With TCNJ’s blueprint in place, other elite schools in Division III eventually caught up. But the mix of high academic and athletic standards hasn’t wavered, and winning is still a big deal on campus. In fact, the women’s tennis program entered the 2012–13 school year having won all of its conference matches, and all of the titles, since the NJAC (and its previous Jersey Athletic Conference) added the sport in 1982.
In 2011, the field hockey team won another national title under Pfluger, ending a five-year drought for TCNJ athletics, fittingly on the 30-year anniversary of the Lions’ first NCAA title in the sport under Speidel. The 33 NCAA team titles (officially 32 in NCAA records) remain the most among all Division III schools.
“More than Title IX, I just think it was the willingness to put good teams out and look upon sports as something women could have as well as men,” Yavener said. “There is no underestimating how important athletics was in changing the image. Suddenly kids wanted to go there who had never even heard of it.”
“There was so much excitement when we started at Trenton State,” Speidel said. “Title IX provided the opportunity for women to play and compete and it energized all of us. It was this energy that led to our success and put [the College] at the top of Division III women’s athletics. I moved on to coach at Old Dominion in Division I, and there was never the same thrill of being part of the team as at [the College].”

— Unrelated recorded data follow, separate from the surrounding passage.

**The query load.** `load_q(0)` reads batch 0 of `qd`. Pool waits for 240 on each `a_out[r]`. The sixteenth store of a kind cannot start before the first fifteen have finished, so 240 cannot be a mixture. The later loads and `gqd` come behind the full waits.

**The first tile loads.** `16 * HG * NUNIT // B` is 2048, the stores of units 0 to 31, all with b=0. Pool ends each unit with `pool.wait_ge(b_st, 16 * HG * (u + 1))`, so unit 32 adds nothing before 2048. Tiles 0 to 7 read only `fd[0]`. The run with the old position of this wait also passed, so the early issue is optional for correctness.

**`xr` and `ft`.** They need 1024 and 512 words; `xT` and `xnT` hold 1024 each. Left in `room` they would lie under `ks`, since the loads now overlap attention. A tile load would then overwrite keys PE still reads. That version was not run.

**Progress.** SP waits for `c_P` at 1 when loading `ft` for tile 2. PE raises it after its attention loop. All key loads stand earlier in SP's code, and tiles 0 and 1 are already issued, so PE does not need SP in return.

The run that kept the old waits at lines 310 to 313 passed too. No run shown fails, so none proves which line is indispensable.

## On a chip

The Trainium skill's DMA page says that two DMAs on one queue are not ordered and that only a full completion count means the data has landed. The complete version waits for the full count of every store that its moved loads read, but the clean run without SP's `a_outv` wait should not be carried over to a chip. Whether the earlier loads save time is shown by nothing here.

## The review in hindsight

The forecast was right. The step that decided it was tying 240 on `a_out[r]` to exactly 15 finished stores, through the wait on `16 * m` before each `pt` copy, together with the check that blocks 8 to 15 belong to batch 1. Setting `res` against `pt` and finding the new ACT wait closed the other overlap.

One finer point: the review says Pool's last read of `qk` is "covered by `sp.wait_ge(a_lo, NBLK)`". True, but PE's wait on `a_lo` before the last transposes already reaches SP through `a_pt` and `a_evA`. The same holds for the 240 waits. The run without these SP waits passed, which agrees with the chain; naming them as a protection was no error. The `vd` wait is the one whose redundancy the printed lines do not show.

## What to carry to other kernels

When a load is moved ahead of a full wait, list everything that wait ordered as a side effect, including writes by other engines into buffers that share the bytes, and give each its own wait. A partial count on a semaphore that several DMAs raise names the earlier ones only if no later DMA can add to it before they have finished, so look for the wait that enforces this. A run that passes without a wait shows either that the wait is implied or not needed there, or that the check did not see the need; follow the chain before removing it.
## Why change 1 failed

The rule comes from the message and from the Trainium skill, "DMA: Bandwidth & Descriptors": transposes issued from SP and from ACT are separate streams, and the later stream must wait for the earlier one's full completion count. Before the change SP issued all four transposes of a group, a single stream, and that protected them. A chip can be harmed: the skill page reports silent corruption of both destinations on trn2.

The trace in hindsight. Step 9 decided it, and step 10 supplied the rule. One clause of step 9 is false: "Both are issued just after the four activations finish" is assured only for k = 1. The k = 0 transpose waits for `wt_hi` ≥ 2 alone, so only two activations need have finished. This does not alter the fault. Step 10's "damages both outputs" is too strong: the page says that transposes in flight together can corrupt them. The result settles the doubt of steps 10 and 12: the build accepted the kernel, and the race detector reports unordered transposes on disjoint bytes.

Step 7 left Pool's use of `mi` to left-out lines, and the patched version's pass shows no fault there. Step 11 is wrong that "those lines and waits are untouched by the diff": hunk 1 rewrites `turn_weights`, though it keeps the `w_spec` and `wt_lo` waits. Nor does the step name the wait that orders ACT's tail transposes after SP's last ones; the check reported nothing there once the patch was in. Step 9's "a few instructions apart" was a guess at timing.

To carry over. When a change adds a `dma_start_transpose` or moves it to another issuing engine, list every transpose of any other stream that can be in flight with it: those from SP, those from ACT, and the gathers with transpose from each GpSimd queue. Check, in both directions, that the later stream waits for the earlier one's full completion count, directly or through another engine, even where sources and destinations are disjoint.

Women’s National Team Championships¹
Thirty-four of TCNJ’s 40 national team championships have been won in women’s varsity sports:
Lacrosse (14): 2006, 2005, 2000, 1998, 1996, 1995, 1994, 1993, 1992, 1991, 1988, 1987, 1985, 1981
Field Hockey (10): 2011, 1999, 1996, 1995, 1991, 1990, 1988, 1985, 1983, 1981
Softball (6): 1996, 1994, 1992, 1989, 1987, 1983
Women’s Soccer (3): 2000, 1994, 1993
Women’s Tennis (1): 1986
¹ All are NCAA titles except for the lacrosse team’s Association for Intercollegiate Athletics for Women national championship in 1981. The 1992 lacrosse title was later vacated by the NCAA.